Now, an updated data file data_v2.csv is obtained. One can start using this everywhere by removing the file dir1/my_data.csv (with the command rm dir1/my_data.csv) and recreating it as a symbolic link to data_v2.csv; the symbolic links in dir2 and dir3 then link to data_v2.csv as well:

> tree

.
├── dir1
│   ├── data_v1.csv
│   ├── data_v2.csv
│   └── my_data.csv -> data_v2.csv
├── dir2
│   └── my_data.csv -> ../dir1/my_data.csv
└── dir3
    └── my_data.csv -> ../dir1/my_data.csv

Exercise: Commands ‘mv’, ‘cp’ and ‘wc’

The commands mv and cp are typically used in the form cp file1 file2 and mv file1 file2, though both accept arguments. Of these, cp -r dir1 dir2 may be the most commonly used and make the command recursive, i.e. making copies of all files and subdirectories in directory dir1 to directory dir2.

The word count is probably familiar from Microsoft Word, but the command wc is also useful in exploratory analyses to understand the size and dimensions of the data files.

Exercise 2 in Moodle.

Take-home message

On computer systems, the hierarchically arranged directories are the “address system” for the data files.
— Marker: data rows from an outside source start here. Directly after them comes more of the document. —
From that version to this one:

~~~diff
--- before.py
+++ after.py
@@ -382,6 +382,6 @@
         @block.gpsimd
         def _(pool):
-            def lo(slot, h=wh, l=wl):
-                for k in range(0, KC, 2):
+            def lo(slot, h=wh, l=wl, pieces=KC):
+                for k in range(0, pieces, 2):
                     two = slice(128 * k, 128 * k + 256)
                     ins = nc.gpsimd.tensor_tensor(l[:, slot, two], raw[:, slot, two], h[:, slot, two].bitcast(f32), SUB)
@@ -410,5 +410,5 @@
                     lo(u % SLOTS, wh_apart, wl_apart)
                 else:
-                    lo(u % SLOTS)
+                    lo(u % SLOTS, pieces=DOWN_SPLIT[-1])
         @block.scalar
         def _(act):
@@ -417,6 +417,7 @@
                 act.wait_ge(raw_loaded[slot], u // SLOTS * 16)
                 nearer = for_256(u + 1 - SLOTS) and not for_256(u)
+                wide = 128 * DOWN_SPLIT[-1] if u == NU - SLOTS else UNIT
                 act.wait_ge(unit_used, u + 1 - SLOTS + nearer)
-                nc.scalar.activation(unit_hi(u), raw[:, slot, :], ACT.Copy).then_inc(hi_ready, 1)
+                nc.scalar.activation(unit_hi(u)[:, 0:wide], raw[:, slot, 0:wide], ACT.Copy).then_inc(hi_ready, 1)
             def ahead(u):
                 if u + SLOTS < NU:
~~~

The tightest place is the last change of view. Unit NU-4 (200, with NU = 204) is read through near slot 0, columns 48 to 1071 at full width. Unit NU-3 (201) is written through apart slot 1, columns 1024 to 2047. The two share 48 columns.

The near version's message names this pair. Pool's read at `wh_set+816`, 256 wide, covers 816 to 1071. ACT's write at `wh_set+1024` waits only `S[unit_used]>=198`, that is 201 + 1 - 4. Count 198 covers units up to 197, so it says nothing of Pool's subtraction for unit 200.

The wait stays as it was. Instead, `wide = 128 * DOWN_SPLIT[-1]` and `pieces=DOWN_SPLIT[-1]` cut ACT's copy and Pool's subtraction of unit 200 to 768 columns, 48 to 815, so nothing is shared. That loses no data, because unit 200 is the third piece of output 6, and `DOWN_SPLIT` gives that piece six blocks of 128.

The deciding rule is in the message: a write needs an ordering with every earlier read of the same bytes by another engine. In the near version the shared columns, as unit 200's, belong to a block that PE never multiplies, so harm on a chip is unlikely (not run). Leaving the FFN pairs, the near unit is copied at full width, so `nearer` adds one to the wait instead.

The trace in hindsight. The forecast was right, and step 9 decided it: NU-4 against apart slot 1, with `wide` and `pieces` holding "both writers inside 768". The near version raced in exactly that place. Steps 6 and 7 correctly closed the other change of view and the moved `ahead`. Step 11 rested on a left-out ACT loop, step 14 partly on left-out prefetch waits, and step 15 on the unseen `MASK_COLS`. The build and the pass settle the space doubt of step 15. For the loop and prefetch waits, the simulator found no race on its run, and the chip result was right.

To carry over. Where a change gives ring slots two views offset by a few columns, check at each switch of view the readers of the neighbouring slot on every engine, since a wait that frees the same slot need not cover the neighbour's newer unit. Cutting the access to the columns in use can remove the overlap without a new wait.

The “files” we see in the directories are “labels” or “pointers” to the actual data in the storage device; because of that, they can be easily changed or moved around without any effect on the (possibly very large) data. Copying of files from one place to another is computationally different from (and possibly more time-consuming than) moving of files (or their “labels”) in the directory hierarchy. When working with very large data files or with data files that may change and the updates need to be applied on every copy, it is useful to use symbolic links.